Henrique Fendrich (Crônica de São Bento)
Jornalista são-bentense residindo em Brasília/DF
Aproveitei o Carnaval para passar uns dias em São Bento na casa do Otto, o Bismarck das Araucárias. Como bom brasileiro, o Otto não gosta do Carnaval – e é verdade mesmo: a maioria dos brasileiros não gosta. Mas antes de falar de Carnaval a gente falou sobre a Praça Getúlio Vargas. Ano passado a gente tentou, em vão, tirar Getúlio Vargas da praça: fomos impedidos por forças ocultas. Agora o Otto me avisou que a praça está mais pelada do que a Vênus de Botticelli. De início não quis acreditar e disse que só me convenceria se eu pudesse sentir as suas chagas. Pois o Otto me levou até lá e eu vi com os meus próprios olhos a praça nuinha, nuinha. A visão me deixou bastante desorientado e com duas ou três voltas pela praça eu já não sabia mais onde eu estava (achei que estava virado para a Travessa José Zipperer, mas era a Jorge Lacerda).
Quando Otto me resgatou, eu aproveitei para perguntar se não haviam cogitado aproveitar a poda da praça para dar a ela um nome mais condizente, mas ele foi sincero como um cavalheiro do Apocalipse: ninguém havia pensado nisso. As árvores centenárias se foram, mas o presidente continua lá – ele não brincava quando disse que saia da vida para entrar na história. Vão-se as árvores, mas as adulações são eternas.
É evidente que o filho do Otto não derramou uma mísera lágrima pelas árvores que precisaram ser cortadas. Otto, o filho do Otto, nasceu sem passado – não houve jeito de lhe transmitir características hereditárias. Para ele, uma árvore centenária tem o mesmo interesse de um calendário do ano passado e deve ter o mesmo destino. “Plantam-se outras e fim de papo”, disse ele, prático como uma motosserra.

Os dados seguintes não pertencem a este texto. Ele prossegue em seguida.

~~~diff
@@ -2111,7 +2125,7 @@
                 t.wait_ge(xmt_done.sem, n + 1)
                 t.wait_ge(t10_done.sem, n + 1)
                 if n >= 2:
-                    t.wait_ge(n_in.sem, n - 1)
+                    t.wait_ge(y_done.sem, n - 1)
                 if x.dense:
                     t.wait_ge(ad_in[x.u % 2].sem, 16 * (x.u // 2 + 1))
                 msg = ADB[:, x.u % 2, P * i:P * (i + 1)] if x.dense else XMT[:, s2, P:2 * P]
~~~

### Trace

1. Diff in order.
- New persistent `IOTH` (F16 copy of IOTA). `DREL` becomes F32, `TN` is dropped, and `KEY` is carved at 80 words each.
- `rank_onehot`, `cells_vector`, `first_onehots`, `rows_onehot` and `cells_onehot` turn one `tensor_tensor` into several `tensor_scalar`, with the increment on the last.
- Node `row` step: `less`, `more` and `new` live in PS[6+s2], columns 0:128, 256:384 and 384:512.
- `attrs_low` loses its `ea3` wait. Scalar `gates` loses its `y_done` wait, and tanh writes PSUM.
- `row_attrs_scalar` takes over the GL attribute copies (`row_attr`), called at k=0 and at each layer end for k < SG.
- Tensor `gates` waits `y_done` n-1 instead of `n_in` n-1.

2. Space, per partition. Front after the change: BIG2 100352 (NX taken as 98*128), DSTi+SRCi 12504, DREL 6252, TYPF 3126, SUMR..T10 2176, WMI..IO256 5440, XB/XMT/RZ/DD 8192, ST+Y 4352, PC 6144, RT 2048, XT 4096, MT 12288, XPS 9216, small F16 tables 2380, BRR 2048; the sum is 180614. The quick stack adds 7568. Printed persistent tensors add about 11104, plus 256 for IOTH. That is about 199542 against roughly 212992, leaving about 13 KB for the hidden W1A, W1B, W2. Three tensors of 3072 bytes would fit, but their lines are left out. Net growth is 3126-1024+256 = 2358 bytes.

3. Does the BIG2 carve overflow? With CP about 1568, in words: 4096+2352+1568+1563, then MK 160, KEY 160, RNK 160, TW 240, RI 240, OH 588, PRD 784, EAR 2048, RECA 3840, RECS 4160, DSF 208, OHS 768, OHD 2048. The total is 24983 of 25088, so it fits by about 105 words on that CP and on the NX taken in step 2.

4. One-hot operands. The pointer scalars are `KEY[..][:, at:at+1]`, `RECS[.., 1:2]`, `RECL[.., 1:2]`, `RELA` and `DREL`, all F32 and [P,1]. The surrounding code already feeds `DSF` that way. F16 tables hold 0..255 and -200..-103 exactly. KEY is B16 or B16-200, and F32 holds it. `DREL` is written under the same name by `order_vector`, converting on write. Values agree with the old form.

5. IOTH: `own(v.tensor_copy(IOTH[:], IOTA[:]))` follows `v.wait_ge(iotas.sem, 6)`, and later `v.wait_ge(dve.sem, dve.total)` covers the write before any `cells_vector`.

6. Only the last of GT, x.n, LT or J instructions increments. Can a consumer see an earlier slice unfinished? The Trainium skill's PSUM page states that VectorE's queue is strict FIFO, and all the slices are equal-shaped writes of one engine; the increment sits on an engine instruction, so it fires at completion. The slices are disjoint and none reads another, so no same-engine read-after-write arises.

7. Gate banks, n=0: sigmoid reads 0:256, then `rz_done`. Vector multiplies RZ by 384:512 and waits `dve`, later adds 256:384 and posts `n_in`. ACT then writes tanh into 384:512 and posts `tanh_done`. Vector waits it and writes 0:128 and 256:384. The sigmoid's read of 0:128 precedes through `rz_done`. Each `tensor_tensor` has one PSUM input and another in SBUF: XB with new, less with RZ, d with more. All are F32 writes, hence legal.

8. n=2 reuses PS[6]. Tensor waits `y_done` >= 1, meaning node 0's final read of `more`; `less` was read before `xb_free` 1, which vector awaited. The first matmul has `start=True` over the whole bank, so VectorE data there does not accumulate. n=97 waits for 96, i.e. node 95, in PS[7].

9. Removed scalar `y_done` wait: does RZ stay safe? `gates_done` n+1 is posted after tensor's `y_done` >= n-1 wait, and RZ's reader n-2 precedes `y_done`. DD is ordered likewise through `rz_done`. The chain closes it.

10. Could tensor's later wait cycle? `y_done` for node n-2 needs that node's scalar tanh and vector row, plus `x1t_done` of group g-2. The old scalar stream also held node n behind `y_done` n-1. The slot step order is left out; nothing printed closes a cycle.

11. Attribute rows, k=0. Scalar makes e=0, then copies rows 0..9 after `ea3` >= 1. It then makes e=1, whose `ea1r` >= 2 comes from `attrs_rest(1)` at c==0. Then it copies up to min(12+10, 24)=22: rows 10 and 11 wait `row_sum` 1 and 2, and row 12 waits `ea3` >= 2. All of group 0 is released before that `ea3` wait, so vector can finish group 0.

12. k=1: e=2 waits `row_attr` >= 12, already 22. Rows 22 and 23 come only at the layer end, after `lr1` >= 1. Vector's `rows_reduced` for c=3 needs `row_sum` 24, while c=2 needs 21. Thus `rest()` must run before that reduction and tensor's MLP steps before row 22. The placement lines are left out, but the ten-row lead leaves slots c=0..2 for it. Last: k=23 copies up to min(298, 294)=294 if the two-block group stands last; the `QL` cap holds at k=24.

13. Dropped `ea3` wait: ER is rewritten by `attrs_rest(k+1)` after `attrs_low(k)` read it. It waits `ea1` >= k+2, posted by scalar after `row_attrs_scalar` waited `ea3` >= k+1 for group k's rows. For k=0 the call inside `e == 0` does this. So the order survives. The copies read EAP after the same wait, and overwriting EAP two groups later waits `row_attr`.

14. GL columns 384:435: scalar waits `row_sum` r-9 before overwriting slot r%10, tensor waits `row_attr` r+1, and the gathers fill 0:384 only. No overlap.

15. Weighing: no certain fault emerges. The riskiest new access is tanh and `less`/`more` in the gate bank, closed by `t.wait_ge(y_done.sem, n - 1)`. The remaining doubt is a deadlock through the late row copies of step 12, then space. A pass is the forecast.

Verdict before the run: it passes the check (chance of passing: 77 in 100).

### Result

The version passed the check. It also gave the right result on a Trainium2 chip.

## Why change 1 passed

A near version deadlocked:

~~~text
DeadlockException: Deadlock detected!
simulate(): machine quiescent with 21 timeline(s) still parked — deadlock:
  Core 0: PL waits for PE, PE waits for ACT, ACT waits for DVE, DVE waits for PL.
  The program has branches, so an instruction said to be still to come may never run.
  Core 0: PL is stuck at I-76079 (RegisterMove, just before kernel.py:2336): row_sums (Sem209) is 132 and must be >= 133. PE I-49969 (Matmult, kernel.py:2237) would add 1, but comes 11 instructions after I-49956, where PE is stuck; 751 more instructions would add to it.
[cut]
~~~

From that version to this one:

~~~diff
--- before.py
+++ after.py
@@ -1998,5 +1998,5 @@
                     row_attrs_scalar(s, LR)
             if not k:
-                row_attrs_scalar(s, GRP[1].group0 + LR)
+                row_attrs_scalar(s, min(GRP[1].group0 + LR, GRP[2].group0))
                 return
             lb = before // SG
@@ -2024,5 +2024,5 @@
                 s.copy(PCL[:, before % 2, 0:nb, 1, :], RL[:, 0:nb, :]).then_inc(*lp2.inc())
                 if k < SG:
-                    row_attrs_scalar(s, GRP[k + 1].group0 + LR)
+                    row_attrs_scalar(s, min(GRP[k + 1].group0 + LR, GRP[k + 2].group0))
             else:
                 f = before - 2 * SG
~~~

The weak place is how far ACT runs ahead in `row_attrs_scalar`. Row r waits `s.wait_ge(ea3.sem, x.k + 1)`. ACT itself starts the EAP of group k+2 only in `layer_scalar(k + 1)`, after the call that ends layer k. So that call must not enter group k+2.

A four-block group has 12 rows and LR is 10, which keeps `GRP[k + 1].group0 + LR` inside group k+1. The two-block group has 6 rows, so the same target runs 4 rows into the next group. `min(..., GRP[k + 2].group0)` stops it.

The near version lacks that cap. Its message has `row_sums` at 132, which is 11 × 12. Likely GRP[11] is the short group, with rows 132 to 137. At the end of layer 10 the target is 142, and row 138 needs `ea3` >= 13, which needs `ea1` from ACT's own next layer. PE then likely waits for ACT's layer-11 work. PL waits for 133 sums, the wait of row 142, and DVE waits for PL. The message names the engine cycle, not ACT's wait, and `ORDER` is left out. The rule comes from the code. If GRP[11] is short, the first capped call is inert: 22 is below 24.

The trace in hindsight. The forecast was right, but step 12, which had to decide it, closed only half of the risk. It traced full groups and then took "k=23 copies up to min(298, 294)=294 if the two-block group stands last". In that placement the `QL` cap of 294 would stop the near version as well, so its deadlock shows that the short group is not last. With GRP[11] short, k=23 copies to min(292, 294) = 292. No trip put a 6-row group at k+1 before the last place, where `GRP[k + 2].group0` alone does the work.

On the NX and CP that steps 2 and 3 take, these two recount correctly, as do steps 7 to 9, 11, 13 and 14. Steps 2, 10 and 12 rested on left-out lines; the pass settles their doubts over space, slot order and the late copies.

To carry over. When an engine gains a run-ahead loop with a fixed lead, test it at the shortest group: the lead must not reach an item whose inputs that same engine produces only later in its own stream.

Esgotado o tema da praça, falamos do Carnaval. Ou melhor, não falamos do Carnaval. Falamos do Brasil, esse país tropical em que a má sorte fez Otto nascer. Otto, já disse tantas vezes, é o mais alemão dos são-bentenses – e não tem certidão de nascimento nem teste de DNA que prove o contrário. Pois o Otto começou a falar do Brasil, e a falar mal. Perguntou se eu havia visto o que uma revista francesa disse sobre o Brasil. A revista havia desancado o Brasil de tal maneira que a coisa mais lógica a se fazer era o suicídio coletivo. E o Otto citava, uma a uma, as críticas da revista, e era coisa de se ver como seus olhos brilhavam de emoção. E então veio a pergunta fatal: “E você, o que acha?”.
Não sei por que, mas o Otto realmente leva em consideração aquilo que eu penso. É uma admiração que nasce das minhas pesquisas históricas. Para ele, isso me torna mais alemão do que o jovem Werther. Pois eu tive que dizer o seguinte: a revista francesa não havia dito quase nada daquilo. Otto recuou, incrédulo. Insisti e perguntei se ele por acaso havia visto a revista. Ele negou, até porque só fala a língua de Goethe e, meio a contragosto, a de Machado. Pois eu confessei o seguinte: também não vi. Mas só de olhar para aquela lista eu já sabia que havia sido feita por um brasileiro, tão brasileiro quanto a urna eletrônica. E disse mais: se alguma revista escrevesse tudo aquilo sobre o Brasil, nós cortaríamos relações com a França. Otto ouviu tudo aquilo impassível: “Mas que é verdade, isso é...”.